(Stored records)
+--
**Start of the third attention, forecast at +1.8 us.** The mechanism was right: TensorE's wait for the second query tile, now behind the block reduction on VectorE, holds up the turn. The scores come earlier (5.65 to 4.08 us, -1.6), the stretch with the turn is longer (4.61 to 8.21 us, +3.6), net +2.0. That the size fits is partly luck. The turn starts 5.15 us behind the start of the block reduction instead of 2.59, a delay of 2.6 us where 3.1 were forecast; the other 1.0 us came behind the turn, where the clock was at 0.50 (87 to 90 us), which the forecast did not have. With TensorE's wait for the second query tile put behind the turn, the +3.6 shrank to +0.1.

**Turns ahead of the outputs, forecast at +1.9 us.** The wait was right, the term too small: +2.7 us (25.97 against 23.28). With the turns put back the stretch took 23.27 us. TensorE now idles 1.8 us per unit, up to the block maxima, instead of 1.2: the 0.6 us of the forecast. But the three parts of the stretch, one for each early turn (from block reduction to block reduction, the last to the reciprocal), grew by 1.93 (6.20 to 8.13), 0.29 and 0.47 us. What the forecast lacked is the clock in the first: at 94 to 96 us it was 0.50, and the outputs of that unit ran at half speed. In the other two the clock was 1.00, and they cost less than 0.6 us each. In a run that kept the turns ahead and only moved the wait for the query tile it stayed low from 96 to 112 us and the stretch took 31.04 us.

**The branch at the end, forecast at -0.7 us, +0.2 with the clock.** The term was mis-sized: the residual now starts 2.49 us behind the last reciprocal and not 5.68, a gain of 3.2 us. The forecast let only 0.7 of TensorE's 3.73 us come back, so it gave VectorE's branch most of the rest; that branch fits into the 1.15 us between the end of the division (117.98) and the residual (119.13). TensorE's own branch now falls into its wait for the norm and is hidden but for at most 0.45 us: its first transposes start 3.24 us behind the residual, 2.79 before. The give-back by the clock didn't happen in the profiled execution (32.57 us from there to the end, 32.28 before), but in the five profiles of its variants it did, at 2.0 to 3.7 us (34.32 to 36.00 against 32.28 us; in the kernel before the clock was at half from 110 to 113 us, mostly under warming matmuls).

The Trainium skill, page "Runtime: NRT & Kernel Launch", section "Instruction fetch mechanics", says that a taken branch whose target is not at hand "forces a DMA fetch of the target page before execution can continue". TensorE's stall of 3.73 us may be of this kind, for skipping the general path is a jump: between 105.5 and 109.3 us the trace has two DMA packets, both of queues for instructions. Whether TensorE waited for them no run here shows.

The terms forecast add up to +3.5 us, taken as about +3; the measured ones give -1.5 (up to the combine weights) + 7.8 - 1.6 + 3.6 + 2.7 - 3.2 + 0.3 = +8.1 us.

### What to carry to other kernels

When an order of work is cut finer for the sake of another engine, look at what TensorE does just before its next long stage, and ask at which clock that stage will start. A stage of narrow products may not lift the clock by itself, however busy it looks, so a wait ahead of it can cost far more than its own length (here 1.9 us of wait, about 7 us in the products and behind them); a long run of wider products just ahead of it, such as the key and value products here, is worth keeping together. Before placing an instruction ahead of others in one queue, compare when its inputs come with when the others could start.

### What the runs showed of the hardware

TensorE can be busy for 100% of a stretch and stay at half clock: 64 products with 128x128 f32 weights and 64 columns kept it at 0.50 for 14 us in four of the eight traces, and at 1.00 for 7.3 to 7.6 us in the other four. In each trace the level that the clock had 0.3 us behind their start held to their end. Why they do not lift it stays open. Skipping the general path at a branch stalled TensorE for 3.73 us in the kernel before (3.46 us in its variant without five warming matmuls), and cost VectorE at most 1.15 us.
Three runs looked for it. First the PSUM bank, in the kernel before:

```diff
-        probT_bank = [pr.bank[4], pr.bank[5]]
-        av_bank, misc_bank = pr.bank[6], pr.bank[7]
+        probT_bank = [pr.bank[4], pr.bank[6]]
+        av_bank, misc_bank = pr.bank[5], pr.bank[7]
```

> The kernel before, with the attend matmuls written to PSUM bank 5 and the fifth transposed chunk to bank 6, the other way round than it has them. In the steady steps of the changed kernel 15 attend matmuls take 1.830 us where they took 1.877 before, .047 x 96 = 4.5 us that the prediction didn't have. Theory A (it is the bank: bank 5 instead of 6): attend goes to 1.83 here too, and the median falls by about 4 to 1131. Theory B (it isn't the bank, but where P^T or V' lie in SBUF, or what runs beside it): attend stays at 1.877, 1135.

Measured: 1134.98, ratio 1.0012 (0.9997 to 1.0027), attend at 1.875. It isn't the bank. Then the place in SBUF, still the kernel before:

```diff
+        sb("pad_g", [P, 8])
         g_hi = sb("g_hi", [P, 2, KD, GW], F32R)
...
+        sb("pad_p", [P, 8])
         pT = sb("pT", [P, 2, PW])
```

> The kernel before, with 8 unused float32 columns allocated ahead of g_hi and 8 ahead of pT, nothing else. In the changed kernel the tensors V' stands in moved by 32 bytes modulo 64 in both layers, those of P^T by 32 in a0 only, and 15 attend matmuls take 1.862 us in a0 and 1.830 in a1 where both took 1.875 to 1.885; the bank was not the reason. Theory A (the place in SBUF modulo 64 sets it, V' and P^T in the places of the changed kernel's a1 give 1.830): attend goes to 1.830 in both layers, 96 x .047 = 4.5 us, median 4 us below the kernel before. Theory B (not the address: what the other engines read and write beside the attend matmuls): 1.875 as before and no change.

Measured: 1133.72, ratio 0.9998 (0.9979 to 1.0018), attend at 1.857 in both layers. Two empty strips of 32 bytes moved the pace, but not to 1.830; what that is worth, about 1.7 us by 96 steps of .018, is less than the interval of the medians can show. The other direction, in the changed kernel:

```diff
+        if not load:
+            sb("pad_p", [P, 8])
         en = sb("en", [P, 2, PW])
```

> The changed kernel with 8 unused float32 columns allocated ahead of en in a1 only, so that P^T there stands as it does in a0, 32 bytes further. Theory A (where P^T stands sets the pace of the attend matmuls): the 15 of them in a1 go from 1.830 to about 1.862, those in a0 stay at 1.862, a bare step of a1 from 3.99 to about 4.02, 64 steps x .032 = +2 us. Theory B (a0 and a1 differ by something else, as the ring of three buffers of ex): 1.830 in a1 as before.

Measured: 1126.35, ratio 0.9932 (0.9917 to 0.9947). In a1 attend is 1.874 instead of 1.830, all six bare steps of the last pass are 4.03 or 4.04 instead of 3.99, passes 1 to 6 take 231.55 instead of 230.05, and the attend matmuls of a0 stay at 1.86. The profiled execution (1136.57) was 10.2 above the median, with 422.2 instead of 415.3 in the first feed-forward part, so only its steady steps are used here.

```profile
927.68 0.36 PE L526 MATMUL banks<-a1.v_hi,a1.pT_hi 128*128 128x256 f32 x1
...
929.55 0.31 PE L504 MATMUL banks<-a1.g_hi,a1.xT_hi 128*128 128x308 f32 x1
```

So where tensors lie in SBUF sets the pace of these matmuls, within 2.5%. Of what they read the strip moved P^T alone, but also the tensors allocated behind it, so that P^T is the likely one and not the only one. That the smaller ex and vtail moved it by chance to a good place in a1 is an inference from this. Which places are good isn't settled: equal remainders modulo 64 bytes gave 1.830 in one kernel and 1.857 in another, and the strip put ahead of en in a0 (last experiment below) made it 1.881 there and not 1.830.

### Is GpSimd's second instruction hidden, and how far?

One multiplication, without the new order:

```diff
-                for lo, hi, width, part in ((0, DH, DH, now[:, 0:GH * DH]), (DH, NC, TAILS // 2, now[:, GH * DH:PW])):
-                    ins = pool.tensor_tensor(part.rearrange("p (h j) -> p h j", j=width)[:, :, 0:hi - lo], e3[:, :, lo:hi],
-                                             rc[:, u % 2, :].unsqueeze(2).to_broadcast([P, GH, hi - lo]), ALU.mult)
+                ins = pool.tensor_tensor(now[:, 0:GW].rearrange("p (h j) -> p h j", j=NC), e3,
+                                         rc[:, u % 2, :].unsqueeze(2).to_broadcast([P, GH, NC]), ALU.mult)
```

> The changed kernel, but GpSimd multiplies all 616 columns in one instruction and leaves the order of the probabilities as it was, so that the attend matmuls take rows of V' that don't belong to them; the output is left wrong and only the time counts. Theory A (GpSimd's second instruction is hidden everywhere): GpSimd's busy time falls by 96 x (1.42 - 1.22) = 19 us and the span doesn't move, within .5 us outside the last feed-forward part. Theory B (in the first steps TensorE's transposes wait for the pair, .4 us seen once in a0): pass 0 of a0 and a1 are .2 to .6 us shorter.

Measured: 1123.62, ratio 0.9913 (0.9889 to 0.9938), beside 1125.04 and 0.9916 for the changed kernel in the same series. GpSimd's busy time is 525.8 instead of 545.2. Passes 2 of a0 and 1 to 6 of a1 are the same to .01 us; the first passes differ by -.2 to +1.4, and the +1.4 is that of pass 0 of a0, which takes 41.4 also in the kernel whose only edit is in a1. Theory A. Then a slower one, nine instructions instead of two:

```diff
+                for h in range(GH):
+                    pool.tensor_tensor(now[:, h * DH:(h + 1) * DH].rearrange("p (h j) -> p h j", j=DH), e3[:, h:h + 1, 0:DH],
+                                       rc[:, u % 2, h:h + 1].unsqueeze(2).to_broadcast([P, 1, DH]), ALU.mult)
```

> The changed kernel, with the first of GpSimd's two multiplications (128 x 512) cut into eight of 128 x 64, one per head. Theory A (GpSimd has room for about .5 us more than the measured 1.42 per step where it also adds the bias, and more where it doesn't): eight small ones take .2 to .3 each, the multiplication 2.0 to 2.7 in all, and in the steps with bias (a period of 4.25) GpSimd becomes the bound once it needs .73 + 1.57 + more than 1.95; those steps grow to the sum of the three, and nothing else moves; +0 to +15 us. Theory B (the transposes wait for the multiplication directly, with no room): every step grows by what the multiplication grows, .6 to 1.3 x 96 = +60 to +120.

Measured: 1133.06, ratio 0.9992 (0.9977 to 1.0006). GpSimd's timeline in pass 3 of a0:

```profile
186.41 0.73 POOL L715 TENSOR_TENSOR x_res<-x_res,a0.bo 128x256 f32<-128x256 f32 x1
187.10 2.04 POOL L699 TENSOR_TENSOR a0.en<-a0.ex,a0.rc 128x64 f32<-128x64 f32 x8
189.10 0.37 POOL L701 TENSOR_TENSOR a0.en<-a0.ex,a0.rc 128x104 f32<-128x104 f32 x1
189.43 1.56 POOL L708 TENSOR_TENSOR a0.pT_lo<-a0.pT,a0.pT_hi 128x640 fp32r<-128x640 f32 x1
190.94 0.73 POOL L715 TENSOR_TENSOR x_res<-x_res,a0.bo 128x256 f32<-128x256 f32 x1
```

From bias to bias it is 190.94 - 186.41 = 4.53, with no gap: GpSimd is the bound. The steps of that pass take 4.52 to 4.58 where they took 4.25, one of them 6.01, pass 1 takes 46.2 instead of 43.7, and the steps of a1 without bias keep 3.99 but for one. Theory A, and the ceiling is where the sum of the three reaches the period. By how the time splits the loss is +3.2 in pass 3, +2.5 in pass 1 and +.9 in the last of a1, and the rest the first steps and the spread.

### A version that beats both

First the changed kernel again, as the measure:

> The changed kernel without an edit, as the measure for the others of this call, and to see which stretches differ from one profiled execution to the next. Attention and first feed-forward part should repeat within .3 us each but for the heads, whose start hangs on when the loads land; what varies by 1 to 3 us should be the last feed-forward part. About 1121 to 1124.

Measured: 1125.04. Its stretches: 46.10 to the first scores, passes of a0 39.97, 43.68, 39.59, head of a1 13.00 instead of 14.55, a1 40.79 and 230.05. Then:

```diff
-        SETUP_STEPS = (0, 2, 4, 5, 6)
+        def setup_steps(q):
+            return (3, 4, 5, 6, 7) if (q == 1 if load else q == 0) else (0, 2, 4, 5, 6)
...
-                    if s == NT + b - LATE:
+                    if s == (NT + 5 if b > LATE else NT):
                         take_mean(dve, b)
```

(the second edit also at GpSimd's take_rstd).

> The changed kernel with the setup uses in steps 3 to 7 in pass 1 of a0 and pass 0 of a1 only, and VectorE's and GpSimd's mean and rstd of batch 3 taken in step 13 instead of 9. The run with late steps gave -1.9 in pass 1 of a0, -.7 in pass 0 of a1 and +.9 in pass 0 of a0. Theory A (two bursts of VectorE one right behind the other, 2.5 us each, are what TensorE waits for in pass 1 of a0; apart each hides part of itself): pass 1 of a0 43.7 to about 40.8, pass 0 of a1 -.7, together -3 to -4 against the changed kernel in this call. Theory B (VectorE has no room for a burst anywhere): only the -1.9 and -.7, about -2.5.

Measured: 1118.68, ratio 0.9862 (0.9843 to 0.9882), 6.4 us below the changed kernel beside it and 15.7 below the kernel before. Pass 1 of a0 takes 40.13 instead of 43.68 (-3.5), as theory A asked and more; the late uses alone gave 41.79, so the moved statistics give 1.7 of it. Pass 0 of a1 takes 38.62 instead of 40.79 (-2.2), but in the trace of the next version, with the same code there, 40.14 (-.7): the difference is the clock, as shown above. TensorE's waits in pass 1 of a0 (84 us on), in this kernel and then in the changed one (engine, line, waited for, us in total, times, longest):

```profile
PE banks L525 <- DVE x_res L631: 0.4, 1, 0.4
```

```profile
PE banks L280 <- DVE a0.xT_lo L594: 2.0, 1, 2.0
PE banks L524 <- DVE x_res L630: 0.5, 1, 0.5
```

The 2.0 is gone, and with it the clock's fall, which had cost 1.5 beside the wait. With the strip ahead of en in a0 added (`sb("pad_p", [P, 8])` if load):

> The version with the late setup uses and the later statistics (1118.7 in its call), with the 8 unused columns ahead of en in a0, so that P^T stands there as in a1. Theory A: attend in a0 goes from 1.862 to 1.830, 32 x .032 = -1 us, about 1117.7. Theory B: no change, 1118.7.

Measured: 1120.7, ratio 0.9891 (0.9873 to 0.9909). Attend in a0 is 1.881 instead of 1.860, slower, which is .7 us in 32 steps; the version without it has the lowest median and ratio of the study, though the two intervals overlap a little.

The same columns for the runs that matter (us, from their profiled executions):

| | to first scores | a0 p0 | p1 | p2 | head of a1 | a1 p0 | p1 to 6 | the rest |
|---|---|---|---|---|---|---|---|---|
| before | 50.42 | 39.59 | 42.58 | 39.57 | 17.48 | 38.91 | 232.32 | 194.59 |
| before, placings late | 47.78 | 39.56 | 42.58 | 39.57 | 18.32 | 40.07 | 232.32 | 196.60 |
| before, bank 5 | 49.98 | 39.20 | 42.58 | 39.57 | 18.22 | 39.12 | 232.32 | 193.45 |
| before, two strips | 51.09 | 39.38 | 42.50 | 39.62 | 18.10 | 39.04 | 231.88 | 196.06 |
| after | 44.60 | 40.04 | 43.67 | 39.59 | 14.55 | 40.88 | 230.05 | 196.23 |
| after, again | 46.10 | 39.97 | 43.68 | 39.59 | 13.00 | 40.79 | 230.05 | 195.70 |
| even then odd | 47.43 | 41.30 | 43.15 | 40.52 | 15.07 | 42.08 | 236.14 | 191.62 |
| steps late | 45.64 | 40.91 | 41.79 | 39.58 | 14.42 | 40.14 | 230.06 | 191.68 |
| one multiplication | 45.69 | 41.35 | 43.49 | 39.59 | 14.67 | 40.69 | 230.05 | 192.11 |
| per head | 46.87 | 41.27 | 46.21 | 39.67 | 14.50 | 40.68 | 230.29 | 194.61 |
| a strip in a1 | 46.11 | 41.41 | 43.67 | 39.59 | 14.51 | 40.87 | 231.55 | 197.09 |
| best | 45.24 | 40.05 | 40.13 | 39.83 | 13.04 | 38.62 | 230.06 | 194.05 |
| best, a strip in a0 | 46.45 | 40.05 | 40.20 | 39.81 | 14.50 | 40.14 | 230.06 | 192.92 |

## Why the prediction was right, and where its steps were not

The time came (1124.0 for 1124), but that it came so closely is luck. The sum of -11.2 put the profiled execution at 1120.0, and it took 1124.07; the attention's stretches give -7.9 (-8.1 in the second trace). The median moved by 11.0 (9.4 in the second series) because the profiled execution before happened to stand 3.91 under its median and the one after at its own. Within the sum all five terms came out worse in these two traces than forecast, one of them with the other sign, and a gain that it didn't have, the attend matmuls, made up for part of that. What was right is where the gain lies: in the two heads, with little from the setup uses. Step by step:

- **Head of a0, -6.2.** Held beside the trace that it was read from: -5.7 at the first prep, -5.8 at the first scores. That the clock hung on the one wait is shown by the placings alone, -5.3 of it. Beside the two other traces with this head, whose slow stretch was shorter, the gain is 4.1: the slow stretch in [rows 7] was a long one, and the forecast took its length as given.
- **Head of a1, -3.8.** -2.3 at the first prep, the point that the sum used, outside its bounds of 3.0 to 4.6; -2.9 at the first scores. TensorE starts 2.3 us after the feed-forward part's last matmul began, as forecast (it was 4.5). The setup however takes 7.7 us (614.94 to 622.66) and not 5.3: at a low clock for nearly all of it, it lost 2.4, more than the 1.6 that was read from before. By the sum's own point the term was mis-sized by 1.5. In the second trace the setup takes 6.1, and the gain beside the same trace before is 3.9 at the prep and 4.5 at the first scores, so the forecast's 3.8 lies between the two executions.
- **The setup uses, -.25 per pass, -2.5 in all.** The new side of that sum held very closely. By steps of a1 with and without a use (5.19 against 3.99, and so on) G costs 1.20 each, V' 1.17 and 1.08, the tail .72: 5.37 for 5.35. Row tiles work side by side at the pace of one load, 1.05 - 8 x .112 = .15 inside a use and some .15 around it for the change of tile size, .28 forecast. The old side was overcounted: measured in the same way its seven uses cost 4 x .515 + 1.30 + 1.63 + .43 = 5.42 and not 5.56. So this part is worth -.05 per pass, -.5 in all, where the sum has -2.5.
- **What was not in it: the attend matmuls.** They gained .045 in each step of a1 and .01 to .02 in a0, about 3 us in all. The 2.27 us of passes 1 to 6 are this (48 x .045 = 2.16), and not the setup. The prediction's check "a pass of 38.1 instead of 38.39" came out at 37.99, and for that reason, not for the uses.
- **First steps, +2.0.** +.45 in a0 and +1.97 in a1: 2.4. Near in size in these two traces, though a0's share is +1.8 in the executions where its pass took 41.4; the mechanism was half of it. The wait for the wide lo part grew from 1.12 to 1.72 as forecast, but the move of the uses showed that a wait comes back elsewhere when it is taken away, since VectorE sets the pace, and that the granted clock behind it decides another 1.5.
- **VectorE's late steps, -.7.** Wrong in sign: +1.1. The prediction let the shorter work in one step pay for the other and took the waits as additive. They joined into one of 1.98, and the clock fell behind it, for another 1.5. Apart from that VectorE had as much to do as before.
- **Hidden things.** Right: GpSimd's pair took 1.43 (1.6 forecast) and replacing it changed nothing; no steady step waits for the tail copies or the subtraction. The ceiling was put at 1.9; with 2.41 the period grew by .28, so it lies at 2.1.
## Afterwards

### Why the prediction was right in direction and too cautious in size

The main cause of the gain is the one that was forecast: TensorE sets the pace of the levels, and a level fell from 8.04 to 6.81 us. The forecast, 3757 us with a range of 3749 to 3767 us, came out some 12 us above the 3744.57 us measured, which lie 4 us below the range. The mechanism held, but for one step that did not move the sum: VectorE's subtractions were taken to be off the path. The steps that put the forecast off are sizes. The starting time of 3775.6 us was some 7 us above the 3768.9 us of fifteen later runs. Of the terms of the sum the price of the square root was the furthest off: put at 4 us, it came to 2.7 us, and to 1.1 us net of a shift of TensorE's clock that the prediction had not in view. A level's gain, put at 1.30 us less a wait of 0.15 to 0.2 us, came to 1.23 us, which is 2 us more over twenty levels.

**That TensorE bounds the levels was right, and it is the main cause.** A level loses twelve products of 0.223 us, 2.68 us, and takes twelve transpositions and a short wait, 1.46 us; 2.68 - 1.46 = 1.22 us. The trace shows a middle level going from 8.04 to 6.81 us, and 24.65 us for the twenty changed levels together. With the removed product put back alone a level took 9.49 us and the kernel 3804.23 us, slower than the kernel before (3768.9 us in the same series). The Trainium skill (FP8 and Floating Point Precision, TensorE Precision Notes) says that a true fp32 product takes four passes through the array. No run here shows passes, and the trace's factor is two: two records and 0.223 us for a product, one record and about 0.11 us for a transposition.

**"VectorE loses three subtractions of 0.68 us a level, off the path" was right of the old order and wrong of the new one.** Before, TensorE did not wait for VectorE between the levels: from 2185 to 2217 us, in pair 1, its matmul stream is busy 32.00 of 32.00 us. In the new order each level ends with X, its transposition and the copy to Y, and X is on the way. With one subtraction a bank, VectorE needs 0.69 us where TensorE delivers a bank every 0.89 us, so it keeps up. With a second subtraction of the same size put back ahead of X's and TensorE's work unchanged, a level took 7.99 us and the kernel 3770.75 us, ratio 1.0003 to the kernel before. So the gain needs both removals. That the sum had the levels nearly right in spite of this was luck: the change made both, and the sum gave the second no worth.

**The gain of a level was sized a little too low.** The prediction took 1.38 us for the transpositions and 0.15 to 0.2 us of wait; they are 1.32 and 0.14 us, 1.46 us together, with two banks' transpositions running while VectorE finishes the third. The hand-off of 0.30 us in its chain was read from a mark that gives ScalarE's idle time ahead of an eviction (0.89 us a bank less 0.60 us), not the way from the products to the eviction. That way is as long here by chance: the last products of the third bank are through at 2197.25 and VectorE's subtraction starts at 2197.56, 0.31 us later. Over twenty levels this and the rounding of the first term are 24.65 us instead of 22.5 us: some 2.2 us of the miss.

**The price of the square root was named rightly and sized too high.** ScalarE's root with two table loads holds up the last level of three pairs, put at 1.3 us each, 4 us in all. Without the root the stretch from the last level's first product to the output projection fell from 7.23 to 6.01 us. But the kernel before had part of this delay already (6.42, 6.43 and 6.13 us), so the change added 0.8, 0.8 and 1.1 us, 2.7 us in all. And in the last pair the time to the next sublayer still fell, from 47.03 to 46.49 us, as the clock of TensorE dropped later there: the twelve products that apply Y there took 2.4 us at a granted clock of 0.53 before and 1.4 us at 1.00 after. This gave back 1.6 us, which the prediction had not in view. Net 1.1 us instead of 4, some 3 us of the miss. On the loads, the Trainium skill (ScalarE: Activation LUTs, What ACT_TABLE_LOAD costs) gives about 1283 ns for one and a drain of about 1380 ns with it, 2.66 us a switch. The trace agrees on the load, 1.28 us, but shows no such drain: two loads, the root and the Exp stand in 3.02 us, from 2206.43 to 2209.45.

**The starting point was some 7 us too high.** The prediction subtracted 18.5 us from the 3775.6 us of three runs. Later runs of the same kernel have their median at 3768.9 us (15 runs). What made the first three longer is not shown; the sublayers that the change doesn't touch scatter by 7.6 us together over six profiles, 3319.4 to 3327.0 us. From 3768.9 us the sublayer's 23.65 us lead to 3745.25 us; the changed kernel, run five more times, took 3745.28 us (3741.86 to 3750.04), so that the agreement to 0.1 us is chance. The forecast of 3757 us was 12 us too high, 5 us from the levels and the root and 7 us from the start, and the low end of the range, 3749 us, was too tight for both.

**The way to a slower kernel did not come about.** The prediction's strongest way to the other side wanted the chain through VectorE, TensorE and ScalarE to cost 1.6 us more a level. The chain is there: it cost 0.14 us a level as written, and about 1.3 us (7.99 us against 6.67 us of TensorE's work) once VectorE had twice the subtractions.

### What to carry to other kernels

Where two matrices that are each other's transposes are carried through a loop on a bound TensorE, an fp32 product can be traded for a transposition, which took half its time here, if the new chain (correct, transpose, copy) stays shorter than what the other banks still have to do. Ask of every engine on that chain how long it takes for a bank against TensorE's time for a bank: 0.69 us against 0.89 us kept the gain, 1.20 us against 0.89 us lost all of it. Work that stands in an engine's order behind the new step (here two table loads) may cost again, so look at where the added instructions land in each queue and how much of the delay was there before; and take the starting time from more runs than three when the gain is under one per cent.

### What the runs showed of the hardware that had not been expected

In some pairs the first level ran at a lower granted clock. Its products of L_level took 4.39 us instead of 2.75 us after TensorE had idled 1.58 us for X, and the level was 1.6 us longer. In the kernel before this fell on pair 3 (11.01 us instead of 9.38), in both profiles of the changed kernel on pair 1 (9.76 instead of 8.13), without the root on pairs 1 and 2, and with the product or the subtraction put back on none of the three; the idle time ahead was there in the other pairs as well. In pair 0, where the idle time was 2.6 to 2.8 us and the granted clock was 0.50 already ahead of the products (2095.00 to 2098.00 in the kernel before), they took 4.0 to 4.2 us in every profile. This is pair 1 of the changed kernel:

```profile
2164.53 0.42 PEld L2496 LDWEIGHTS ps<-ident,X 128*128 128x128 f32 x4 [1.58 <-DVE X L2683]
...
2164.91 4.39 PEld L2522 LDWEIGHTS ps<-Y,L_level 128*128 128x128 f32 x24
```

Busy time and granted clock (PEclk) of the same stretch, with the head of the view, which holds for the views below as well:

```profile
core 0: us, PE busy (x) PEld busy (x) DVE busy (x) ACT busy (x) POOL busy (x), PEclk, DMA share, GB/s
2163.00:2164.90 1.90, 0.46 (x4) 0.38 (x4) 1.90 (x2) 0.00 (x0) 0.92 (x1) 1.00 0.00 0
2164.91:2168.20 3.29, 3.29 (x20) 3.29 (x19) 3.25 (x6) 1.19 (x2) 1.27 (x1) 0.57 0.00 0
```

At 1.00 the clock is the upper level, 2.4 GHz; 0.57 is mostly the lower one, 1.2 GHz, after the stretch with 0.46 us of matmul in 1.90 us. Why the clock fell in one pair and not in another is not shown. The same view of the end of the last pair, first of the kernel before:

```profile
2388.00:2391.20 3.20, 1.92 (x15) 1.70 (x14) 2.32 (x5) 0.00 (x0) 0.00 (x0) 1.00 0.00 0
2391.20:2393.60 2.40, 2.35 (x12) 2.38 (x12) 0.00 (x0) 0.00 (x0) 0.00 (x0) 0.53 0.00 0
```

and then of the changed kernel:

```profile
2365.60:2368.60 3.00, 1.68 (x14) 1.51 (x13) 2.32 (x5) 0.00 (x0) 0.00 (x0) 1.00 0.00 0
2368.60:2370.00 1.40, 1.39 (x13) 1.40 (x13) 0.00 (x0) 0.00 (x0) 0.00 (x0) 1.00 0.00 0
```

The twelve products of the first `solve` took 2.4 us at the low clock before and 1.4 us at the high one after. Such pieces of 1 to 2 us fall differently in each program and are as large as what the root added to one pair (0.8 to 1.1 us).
+--
## [Work request]
In the records above, find each line that mentions the string "PEld", then copy it.

## [Solution]
2164.53 0.42 PEld L2496 LDWEIGHTS ps<-ident,X 128*128 128x128 f32 x4 [1.58 <-DVE X L2683]
2164.91 4.39 PEld L2522 LDWEIGHTS ps<-Y,L_level 128*128 128x128 f32 x24
core 0: us, PE busy (x) PEld busy (x) DVE busy (x) ACT busy (x) POOL busy (x), PEclk, DMA share, GB/s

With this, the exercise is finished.